Нет, не бесследно, конечно, вот Рождество и Пасха стали новогодними и майскими праздниками. Но прямая связь нарушена. И, пытаясь попасть в неизвестную ему архаику, современный российский человек промахивается и попадает в хорошо знакомый советский модерн – в тот самый модерн, который появился, чтобы архаику уничтожить. И кажется, в случае с «пасхальной Победой» или «пасхальным Первомаем» (в 2016 году праздники совпали) модерну это вполне удается, просто теперь он не борется с архаикой открыто, он ей прикидывается и тем самым делает невозможным в нее вернуться.
Да и как, в самом деле, это сделать? К примеру, Г. Л. Стерлигов отрастил бороду, натянул домотканую рубаху и написал учебник об истории Руси от Сотворения мира не потому, что так жили его отец и дед и так привык с детства жить он сам. Нет, это именно бегство в воображаемую архаику от неприятного современного постмодерна, в котором Стерлигов, кажется, добился всего, чего хотел, а потом ему просто стало скучно. Это проект по радикальному преобразованию действительности, то есть совершенно модернистский проект. А настоящая архаика – она данность, она как воздух, ее не изобретают, ей дышат и не умеют иначе.
И эта данность из нашей жизни вместе с коллективизацией, репрессиями и войнами. Я знаю, где жили мои крестьянские и где – мои дворянские предки, но бессмысленно искать даже развалины изб или усадеб. Одни – подо Ржевом, другие – под Орлом, там и там все было разорено, сожжено, перепахано и застроено несколько раз. Льву Толстому, чтобы «опроститься», достаточно было выйти за порог и зажить жизнью окрестных мужиков – нам, если мы захотим пойти по его стопам, придется этих мужиков заново изобретать, и это будет ролевая игра почище толкинистской. Так что это будет самый настоящий модерн, если мы отнесемся к ней всерьез, или постмодерн, если как игру ее и примем.
Для многих традиционных обществ, и российское тут не исключение, характерно двоеверие. Существовала официальная религия или идеология, которую формально исповедовало большинство или даже все – в России это было православие, затем коммунизм, потом рыночный либерализм и теперь, наконец, патриотизм. А вот вера, которая действительно руководила людьми в их повседневной жизни, всегда была намного более простой и земной: крестьяне верили в леших и русалок, в приметы и обряды, которые могли быть православными по форме, но скорее языческими по содержанию.
Это наивное крестьянское язычество ушло в прошлое вместе с самим крестьянством. Большинство населения страны – горожане, сильно зависящие от государства и черпающие информацию об окружающем мире из телевизора. Именно на такое большинство опираются и партия власти, и церковные структуры.

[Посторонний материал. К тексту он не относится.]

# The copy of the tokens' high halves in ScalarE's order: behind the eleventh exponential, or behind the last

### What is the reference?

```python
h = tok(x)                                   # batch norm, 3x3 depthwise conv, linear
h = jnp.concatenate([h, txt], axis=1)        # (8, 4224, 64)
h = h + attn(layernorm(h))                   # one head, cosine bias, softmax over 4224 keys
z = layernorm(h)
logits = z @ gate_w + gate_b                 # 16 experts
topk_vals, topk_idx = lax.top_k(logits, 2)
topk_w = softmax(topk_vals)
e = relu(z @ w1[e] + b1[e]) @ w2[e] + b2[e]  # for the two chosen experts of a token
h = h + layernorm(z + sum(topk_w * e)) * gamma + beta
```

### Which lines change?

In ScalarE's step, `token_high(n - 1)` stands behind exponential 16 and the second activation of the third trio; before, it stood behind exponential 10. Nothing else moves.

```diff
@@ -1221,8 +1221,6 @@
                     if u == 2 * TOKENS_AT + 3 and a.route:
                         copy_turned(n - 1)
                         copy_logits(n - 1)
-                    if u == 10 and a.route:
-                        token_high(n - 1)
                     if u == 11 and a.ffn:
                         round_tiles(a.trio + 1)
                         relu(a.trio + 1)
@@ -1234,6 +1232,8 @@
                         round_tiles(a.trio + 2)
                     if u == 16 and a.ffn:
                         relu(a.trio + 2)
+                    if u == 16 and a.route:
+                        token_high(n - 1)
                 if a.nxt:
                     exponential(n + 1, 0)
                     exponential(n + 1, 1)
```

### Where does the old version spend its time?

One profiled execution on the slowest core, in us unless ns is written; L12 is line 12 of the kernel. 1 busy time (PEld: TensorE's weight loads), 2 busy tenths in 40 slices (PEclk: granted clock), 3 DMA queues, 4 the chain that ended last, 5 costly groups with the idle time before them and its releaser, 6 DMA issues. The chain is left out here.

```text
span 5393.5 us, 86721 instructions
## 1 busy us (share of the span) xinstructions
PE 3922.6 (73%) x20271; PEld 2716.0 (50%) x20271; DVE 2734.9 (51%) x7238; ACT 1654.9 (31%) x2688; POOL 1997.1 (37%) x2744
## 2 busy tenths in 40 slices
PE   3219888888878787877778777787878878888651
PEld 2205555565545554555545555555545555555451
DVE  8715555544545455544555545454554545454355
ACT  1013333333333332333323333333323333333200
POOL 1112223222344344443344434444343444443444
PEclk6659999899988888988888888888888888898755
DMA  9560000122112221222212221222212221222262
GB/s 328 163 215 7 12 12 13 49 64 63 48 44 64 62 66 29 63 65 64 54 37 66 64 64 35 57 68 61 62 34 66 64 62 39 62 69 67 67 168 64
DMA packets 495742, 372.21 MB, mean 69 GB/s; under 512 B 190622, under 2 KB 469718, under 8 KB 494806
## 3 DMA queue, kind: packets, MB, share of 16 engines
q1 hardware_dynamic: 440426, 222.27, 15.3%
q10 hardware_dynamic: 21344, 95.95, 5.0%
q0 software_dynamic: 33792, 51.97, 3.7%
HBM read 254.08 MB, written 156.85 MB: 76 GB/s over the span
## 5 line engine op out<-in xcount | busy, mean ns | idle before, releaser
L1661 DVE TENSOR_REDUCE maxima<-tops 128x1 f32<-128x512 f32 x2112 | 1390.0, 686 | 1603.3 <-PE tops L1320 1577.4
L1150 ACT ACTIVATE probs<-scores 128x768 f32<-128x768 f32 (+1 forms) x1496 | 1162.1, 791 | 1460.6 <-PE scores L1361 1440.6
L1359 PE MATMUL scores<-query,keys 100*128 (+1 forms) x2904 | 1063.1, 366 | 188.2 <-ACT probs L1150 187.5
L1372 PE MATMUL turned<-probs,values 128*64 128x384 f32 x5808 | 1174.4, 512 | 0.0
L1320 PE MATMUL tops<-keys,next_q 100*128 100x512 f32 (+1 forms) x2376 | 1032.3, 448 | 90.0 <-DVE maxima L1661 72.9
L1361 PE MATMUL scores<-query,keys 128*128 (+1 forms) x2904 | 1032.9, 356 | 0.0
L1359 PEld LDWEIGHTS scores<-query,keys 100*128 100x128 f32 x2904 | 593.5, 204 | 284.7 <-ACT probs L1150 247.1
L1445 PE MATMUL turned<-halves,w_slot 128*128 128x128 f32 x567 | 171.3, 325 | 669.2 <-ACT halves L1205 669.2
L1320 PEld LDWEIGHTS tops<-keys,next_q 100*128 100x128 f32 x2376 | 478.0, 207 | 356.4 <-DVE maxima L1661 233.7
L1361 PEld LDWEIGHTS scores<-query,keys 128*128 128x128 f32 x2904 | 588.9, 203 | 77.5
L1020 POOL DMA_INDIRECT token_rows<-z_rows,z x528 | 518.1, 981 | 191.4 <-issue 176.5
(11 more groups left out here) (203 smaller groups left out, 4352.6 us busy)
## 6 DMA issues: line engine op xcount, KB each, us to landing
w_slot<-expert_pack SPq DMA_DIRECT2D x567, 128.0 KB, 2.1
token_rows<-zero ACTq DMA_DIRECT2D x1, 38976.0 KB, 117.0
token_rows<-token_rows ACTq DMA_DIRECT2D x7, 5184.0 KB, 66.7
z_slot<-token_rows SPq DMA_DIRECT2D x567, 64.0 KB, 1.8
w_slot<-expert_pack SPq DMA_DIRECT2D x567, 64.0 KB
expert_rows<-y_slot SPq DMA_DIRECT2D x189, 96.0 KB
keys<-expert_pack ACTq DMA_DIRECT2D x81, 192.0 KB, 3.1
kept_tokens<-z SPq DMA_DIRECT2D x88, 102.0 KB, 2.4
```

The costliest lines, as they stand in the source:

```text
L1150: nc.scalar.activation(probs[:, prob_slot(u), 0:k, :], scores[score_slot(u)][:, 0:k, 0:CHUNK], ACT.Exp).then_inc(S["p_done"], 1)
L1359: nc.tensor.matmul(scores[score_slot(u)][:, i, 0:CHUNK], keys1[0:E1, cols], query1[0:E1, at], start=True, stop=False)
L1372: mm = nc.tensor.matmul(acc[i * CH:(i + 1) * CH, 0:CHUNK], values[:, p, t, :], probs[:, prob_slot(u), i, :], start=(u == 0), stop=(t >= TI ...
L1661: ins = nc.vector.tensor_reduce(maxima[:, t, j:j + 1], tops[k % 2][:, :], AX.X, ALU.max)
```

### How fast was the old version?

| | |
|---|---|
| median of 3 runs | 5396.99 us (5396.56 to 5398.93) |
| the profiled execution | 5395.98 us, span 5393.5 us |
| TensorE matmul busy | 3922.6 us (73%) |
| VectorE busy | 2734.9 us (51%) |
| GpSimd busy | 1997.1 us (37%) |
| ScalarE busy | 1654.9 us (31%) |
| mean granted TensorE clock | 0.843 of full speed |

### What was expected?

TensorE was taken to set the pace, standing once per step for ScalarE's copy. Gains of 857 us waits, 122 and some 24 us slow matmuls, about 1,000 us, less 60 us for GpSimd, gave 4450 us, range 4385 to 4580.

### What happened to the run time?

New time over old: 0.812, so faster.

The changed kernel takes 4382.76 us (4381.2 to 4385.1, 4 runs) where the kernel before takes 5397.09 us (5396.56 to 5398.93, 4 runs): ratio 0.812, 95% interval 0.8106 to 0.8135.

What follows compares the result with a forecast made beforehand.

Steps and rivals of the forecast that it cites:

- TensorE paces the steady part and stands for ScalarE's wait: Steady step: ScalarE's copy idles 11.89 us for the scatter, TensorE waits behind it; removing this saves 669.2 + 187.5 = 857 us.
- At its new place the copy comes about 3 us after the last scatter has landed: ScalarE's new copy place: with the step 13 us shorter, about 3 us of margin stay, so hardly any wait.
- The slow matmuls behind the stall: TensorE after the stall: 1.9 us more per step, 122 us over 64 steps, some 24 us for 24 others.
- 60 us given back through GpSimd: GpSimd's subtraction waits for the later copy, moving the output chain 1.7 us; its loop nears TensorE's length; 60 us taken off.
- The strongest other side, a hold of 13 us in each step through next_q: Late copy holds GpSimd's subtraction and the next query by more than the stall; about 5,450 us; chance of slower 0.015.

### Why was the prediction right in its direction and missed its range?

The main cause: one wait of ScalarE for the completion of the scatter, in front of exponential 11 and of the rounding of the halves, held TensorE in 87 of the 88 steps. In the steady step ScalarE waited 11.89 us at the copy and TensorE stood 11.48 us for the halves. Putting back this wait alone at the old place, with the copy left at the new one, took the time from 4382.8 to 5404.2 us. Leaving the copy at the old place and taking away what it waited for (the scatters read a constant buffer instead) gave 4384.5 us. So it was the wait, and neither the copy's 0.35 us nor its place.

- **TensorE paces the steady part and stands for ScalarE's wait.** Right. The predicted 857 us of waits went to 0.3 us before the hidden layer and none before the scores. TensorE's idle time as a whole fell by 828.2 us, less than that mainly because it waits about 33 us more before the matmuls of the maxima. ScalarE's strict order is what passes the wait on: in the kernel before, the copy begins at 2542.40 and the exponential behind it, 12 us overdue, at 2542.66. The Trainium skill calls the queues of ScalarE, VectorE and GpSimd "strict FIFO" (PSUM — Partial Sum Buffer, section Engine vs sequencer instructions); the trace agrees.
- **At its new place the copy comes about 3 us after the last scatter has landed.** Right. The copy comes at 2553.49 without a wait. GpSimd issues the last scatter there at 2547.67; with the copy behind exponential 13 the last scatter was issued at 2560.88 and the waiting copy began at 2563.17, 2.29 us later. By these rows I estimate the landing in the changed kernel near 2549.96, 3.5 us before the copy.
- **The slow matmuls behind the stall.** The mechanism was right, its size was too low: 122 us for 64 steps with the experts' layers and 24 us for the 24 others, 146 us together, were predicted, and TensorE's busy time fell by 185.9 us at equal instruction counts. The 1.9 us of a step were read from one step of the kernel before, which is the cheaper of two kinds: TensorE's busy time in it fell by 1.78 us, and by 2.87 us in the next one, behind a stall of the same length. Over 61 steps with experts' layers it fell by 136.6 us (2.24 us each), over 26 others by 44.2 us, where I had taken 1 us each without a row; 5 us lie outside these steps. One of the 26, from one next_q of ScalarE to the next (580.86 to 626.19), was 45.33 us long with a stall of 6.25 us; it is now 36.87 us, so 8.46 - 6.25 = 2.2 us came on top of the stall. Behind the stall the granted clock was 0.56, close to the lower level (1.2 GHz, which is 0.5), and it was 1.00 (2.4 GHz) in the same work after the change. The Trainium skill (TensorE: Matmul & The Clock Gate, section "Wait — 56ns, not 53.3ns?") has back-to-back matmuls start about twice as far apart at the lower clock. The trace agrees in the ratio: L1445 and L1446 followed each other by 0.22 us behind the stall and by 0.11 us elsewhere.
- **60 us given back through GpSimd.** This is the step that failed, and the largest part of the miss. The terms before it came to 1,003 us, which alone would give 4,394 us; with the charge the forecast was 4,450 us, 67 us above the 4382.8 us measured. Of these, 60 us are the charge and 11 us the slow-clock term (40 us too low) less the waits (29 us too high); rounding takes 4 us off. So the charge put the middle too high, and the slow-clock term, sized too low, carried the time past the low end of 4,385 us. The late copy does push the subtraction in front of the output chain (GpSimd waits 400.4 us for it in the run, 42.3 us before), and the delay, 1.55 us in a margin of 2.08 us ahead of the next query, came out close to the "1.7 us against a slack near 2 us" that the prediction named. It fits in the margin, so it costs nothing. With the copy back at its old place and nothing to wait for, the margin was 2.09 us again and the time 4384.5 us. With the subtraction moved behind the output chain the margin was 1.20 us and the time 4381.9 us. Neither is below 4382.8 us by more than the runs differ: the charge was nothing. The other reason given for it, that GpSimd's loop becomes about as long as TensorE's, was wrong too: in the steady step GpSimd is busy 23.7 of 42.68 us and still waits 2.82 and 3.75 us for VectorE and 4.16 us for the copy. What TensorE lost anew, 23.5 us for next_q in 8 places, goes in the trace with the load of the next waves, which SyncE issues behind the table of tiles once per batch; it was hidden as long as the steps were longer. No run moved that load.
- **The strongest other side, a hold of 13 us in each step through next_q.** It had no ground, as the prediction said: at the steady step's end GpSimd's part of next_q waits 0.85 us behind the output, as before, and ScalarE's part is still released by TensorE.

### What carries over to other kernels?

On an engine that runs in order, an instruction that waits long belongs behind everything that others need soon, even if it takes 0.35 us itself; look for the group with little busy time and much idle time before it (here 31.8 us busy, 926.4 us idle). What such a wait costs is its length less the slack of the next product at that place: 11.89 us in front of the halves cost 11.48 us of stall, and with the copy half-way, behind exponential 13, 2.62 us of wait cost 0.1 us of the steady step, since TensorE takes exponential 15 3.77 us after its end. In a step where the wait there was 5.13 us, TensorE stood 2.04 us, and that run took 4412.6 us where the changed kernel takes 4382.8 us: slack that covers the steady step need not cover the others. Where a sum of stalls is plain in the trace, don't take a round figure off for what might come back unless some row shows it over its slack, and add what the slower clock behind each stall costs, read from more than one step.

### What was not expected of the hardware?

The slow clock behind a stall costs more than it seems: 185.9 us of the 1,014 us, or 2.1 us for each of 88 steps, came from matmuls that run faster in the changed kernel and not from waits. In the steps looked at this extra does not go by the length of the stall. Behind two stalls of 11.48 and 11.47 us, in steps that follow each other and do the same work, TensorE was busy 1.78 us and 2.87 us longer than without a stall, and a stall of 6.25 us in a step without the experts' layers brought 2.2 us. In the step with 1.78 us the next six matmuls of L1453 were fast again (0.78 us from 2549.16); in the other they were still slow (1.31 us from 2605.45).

Представим себе такого человека: он пережил шок и унижение в 90-е годы, когда разом рухнул весь строй советской жизни, он радостно приветствовал подъем 2010-х, он хочет гордиться своей страной.
Культ Победы дает ему ровно то, чего он ищет: основания для самоуважения, притягательную версию истории и позитивный прогноз на будущее. Вне зависимости от того, насколько склонен наш герой к богословствованию на высоком уровне, он принимает этот культ примерно так, как его крестьянские предки принимали культ леших и русалок – как простое и понятное описание сложного мира, которое позволяет с ним эффективно взаимодействовать. На высоком уровне нетрудно подключить к этому культу православие, даже не видя между ними особенных различий.
Понятно, что нынешние игры в архаику тоже рано или поздно закончатся просто потому, что они мало конкурентны на рынке идей точно так же, как сырая нефть всё меньше значит в эпоху нанотехнологий. Да, какое-то время жить ей можно, и даже долго можно жить, но всем понятно, что это жизнь в хроническом отставании и живем мы так не потому, что так захотели, а потому что пока не научились иначе.
Впрочем, после такого пессимистического прогноза скажу и нечто позитивное. В последнее время многим в России показалось, что на власть претендуют православные зилоты и фундаменталисты, у которых культ Победы причудливо сочетается со средневековыми фантазиями о православном халифате. Только это скорее постмодернистский перформанс, имитация. Настоящие фанатики громят все, что не вписывается в рамки их религиозных воззрений – имитаторы приходят на выставку Вадима Сидура и разбивают, по их словам, тарелку из ИКЕА. Это не вандализм, а перформанс с нарочитым занижением ущерба.
Людей, для которых православный фундаментализм – не ролевая игра, не перформанс и не работа, в России крайне мало, и они крайне мало на что влияют. А главное, на этот самый фундаментализм нет спроса среди широких масс населения. Вернее, он есть, но лишь пока он не касается тебя лично.